The black headless carcass weighing 50-60 kilograms is dropped before the ‘VIP spectators’ who sit close enough to be kicked, bitten and crushed below the knee if reactions are not quick. And then they are into it. Frothing mouths strain against short reigns as hindquarters are whipped. Into the biting, kicking, wrestling throng they barge. It’s each man for himself, and such it seems is so often the Afghan way. This is a game of patrons with money offered, like ‘noble’ sports of old. This might help explain how in a country so impoverished by war and poverty, horse prices for the national sport can exceed US$50,000. Of course there are lucrative sources of income which flow in across these borders. Tough, manly, hard, the players all jostle to be the one to reach down and take the buz (goat) which is in itself a feat of great daring amid the bone crushing mass of equestrian brawling. Then it’s off to round the national flag in the dusty distance before somehow getting back through the crowded pack and dropping the dead weight in the circle marked on the ground. Even then someone may snatch it as it falls to the ground – a trap for young fellas hopeful of their first score where defeat is snatched from the jaws of victory. A rider is slammed to the ground. He hobbles unsteady then remounts (with some help of those with similar headgear). This is the closest I observed of teamwork in the entire two hours of play.
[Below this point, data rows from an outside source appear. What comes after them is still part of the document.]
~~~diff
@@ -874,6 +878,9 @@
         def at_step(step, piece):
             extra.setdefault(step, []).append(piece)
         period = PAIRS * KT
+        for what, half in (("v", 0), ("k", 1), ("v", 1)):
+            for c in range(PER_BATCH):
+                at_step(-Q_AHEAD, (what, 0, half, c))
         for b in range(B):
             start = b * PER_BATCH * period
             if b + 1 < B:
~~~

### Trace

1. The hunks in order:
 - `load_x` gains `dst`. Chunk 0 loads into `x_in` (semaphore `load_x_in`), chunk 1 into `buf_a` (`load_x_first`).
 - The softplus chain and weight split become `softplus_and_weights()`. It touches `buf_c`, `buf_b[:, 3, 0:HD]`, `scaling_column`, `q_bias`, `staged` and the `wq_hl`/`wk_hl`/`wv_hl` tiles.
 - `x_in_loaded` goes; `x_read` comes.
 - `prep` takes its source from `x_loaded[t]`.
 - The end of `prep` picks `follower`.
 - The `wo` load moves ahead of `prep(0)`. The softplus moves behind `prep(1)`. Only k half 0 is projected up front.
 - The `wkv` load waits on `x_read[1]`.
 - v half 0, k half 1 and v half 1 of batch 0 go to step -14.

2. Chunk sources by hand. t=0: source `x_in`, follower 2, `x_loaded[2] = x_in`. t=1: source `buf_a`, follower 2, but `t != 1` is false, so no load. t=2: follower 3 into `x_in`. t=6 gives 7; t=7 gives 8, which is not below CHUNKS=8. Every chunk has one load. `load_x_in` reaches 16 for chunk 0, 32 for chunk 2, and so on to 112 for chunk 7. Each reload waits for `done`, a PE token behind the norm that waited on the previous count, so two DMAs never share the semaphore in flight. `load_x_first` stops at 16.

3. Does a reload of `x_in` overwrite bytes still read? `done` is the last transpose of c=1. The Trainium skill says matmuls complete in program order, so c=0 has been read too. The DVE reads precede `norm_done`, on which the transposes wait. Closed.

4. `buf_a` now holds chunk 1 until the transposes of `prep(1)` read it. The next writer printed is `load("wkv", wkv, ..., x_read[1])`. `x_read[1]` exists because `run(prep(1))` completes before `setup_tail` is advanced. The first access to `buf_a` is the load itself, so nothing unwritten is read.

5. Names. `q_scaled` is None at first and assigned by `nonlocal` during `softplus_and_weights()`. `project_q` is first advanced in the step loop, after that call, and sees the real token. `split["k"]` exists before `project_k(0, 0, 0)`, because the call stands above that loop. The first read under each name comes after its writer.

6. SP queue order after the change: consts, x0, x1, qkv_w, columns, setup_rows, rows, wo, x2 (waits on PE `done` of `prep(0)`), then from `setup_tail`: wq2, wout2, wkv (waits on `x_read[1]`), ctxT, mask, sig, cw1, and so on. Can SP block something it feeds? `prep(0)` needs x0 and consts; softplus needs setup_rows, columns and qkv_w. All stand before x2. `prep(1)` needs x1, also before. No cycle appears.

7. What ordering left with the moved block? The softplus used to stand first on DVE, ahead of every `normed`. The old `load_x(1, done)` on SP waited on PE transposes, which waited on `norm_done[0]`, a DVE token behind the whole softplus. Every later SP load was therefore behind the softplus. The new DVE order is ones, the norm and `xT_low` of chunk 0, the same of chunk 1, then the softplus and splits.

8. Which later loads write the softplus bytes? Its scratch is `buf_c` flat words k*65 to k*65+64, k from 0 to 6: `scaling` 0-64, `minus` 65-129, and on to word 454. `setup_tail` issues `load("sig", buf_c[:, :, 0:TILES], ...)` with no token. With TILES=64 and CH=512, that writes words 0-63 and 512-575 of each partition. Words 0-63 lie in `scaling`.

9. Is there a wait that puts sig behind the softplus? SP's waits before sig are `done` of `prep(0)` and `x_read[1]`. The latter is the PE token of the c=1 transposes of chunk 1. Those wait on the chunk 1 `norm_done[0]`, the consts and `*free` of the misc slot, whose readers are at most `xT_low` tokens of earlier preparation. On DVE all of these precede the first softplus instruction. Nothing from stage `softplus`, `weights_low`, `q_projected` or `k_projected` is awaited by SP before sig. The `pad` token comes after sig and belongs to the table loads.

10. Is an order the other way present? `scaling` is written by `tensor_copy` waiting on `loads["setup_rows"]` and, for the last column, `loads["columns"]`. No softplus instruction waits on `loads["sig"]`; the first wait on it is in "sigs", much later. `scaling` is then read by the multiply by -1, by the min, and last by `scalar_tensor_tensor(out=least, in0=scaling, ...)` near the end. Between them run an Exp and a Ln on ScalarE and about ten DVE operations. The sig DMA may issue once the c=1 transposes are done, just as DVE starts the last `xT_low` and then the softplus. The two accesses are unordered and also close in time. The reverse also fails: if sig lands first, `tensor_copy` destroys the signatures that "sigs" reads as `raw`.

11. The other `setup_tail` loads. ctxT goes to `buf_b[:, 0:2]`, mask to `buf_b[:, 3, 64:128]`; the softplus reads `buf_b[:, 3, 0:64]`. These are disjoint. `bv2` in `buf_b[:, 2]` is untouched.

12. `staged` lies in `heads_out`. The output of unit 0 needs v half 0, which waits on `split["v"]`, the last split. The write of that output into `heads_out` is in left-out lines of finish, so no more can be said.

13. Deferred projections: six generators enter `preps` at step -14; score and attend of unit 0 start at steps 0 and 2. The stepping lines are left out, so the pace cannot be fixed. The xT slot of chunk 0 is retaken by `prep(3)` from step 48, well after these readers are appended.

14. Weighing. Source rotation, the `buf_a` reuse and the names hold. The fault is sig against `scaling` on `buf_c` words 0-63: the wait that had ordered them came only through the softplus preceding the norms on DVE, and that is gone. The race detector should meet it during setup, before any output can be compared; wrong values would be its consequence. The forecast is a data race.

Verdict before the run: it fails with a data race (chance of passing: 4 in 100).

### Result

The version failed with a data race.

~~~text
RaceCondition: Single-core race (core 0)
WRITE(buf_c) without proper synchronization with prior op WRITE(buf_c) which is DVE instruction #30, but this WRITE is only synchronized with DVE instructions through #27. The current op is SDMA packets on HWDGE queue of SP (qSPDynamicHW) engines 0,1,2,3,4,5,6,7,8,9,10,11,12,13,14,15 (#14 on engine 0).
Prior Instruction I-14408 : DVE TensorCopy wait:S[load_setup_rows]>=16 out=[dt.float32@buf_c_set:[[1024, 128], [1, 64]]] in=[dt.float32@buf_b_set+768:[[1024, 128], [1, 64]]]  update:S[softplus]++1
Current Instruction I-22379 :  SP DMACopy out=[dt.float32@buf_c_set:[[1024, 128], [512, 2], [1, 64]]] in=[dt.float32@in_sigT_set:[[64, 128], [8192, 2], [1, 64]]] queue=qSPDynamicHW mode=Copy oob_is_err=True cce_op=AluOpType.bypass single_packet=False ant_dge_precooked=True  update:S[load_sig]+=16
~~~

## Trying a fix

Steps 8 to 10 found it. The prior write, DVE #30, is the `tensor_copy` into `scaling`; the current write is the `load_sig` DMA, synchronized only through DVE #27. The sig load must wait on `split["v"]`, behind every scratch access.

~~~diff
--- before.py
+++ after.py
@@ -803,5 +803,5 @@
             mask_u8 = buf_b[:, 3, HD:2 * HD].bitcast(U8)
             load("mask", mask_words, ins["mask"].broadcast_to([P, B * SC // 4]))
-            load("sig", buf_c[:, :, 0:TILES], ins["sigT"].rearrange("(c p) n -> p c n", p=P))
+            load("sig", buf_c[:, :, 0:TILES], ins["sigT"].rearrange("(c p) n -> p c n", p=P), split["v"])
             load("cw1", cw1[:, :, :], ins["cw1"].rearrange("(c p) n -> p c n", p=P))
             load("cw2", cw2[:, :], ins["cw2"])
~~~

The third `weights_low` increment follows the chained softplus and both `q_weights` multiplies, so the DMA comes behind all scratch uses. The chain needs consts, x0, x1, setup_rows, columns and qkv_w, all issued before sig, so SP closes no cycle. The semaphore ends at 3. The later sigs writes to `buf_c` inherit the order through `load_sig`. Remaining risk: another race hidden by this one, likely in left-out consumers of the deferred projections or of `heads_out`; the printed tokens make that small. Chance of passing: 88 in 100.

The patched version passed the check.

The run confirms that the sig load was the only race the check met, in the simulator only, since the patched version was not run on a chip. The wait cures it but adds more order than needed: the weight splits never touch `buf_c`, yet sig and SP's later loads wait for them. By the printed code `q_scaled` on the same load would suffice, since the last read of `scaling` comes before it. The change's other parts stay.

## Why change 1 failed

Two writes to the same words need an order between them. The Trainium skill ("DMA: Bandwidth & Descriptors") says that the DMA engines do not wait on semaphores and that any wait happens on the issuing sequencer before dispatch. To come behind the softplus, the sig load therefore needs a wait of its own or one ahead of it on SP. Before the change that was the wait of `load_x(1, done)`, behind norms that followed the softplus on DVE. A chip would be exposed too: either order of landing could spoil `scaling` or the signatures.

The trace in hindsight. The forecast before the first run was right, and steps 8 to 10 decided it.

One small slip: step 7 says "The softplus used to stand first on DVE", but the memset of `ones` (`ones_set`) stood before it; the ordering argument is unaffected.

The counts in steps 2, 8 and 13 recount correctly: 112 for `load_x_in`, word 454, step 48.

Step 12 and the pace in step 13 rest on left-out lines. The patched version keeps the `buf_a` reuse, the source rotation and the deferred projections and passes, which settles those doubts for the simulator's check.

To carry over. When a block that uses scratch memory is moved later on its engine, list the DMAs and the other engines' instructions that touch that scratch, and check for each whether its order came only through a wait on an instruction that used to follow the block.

He shows no weakness but I suspect it’s easier to him ride than walk at this point anyway. Like honoured guests we sit in the front row and in harms way. But beyond the cars and local men the game roams with not a woman in sight. Dust rises then a metallic bang rings out as ancient collides with modern. A new rider leans down and pick up the buz. “Towards the flag” the announcer roars again, as if the entire throng was completely disorientated like footballers with a shared concussion. This is accompanied by the ongoing frenzied barrage of psychaldellic, steel sitar blues. It looks very much like organized chaos even when, or perhaps especially when, the referee (of sorts) explains a decision to the provincial head of government. Gun toting guards and various armed protectors are in plain sight and the bright sunshine which is now low over the western horizon glints upon well used Kalashnikovs. Today the contest ends with kisses and handshakes as foes end as friends and rivals are reconciled. The match was a maul, a scrap to enthral.
As we return to Mazar-e-Sharif behind the heavy late afternoon traffic, lorries loaded seven-deep with exhausted steeds still lead the charge. Except now their horses are trapped in some kind of equine parallel parking performance on top of speeding trucks. Returning to base, two military helicopters traverse the setting sun and we are reminded that other battles rumble on.